SOM trimmed; RWS bought

I have trimmed my holding in Somero as it had become too large a percentage of my portfolio. I’ve reinvested some of the proceeds into RWS taking the total number of holdings up to 25. I’ve decided that 25 holdings is going to be the ceiling for now and am planning to have a more careful think about how concentrated my portfolio should be.

somero

Somero hadn’t quite reached 10% of my portfolio. I still have confidence in its prospects. However, I feel a little uncomfortable with having it as my largest holding by some distance given it is very cyclical and earns in dollars at a time when the pound is starting to show signs of strength. I’ve trimmed it by a third. The holding is now 4th largest at 6% of the portfolio.
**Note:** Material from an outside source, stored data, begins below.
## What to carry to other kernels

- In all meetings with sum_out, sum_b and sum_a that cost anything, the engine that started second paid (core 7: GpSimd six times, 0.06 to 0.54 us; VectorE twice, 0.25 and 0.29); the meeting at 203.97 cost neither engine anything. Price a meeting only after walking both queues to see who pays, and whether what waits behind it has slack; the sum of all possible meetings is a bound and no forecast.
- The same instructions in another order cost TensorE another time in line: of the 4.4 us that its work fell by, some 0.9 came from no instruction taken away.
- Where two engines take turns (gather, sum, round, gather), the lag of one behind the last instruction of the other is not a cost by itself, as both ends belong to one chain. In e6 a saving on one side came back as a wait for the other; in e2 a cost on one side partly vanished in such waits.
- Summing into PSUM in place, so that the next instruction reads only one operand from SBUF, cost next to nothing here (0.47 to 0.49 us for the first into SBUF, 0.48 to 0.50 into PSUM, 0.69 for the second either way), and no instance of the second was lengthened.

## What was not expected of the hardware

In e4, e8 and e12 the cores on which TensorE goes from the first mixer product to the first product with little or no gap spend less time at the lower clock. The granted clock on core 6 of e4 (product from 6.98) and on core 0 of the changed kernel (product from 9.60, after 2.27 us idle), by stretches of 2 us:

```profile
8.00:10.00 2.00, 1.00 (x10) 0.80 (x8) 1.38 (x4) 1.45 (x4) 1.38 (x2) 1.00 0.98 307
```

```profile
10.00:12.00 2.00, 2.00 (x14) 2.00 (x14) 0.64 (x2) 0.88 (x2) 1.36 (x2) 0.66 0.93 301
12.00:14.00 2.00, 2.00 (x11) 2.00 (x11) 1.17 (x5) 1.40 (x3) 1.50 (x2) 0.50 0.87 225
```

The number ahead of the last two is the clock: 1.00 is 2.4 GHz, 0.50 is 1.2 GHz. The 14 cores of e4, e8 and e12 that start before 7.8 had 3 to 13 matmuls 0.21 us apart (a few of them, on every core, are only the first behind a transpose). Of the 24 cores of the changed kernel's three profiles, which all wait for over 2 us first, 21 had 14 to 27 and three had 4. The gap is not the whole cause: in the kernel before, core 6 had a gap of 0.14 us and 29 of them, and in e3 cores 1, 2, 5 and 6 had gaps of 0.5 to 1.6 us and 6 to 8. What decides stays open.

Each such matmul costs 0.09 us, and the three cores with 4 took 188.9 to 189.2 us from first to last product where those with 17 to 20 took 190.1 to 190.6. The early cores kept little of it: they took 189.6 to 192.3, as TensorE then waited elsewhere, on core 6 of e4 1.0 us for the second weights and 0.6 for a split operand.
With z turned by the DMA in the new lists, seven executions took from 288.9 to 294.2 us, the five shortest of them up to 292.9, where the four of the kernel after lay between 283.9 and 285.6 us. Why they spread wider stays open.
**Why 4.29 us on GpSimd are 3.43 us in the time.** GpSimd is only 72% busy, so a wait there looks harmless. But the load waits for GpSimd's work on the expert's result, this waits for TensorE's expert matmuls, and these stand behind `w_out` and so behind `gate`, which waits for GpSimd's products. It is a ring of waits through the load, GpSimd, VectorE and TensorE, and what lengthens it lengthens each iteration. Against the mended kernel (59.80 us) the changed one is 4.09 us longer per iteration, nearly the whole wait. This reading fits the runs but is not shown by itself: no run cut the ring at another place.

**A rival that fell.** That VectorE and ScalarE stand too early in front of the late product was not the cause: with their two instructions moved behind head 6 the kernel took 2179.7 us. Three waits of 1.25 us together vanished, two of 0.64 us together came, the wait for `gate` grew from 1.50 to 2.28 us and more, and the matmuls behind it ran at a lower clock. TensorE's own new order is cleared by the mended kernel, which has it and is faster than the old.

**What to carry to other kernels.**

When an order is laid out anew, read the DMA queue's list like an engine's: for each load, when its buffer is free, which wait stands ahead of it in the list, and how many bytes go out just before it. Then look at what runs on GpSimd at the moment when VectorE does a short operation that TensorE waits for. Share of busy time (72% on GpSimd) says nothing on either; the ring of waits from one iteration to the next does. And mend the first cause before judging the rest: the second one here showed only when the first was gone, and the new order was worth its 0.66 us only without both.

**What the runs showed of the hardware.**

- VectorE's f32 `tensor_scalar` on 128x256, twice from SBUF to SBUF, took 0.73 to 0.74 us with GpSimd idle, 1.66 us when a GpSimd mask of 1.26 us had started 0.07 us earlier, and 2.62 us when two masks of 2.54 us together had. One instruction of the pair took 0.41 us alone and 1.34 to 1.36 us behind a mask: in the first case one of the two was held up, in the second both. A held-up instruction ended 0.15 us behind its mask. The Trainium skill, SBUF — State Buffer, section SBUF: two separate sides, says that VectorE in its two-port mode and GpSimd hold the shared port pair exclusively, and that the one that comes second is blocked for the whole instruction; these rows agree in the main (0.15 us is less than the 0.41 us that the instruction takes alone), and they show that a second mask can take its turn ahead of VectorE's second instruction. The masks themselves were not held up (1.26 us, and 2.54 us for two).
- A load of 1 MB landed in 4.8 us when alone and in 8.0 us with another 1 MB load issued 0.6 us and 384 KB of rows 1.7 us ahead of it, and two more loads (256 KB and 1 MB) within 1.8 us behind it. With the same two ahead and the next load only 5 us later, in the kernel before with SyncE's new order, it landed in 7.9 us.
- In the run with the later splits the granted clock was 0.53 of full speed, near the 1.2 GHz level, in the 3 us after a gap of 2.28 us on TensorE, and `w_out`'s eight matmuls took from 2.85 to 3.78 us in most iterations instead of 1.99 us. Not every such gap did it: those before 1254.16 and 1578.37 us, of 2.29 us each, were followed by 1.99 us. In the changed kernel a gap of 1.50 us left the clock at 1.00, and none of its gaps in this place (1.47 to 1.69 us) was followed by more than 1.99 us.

With some of the proceeds I have topped up my holding in Just Eat, taking it to 3% of the portfolio.

RWS

RWS Group

I have also bought a holding in RWS Group (1.7% of the portfolio). RWS provides patent translations, intellectual property support services, technical and commercial translations and linguistic validation services.

Quality

I think RWS is a very high quality business:

  • Business economics: RWS has excellent economics with a lot of intellectual rather than physical capital. It has returns of capital consistently above 20% and converts almost all of its profits into cash, making very little capital investment. It also has a high operating margin.
  • Track record: RWS has an excellent track record with consistent growth in revenue, profits and cash-flow over the last few years (and consistent growth in revenue for 14 years). Its share price has been appreciating since the end of the dot.com boom, barring a short-live dip in the financial crisis.
  • Competitive advantage: RWS is a world leader in a competitive niche of patent translation services. It appears to have a sustainable competitive advantage based on its intellectual property, information systems and know-how. It has been consistently winning clients and increasing its market share.
  • Growth prospects: in general, RWS appears to have very strong growth prospects, which it has been realising over time. These include continuing to expand market share and geographic expansion in patent translation and continued expansion into life sciences. Management are very positive about growth in its latest statements and annual reports. However, there is a potentially very significant fly in the ointment – the ‘Unitary Patent’. The Unitary Patent is a new type of patent in development that would apply in all EU Member States. There is a risk that this patent reduces the need for the patent translation services that RWS provides. RWS says this about the risk from the Unitary Patent:

As previously reported, there is scepticism among applicants and the IP profession both as regards the UP’s jurisdiction and also the actual financial benefits for those applicants which do not require Europe-wide patent coverage. Because the proposed Unitary Patent will run in parallel with the existing system, it will not provide any financial advantage to many corporates who only seek patent protection in selected key countries. In addition, corporates using the Unitary Patent scheme for the first time will also run the risk of a new and untried intellectual property litigation system.

To date there has been insufficient guidance from the UK Government as to the terms it will seek for UK’s exit from the EU. The uncertainty of whether the UP will still cover the UK when it finally exits the EU could add further reluctance to using the new system. We therefore anticipate a minimal loss of revenue in FY17 and we will be closely monitoring client reaction and legal developments over the next six months to establish the impact/position for FY18 and beyond.

The Unitary Patent clearly results in a significant risk for RWS patent translation services, which currently make up more than half of its revenues. As you can see above, management are still pretty sanguine on this point and predict uptake will be slow. They are also looking to reduce their reliance on European patent translation by moving into Life Sciences to reduce this risk further. Hmm… I think there is quite a bit of risk here but not enough to put me off buying.

Pricing

Momentum is very good. RWS has very recently released a trading update where it says this about its outlook:

As the premier global supplier of intellectual property support services and now a major force in Life Sciences we believe we have an unrivalled position from which we can drive further expansion. Our strong financial and market position leaves us well placed to attract selected niche acquisition opportunities in our chosen specialities. Overall, we anticipate further progress in the second half of the year, which will benefit from a full contribution from LUZ, and beyond.

Share price momentum is also good with the share price near its all time high. Valuation is high but I believe reasonable given some cautious assumptions for growth.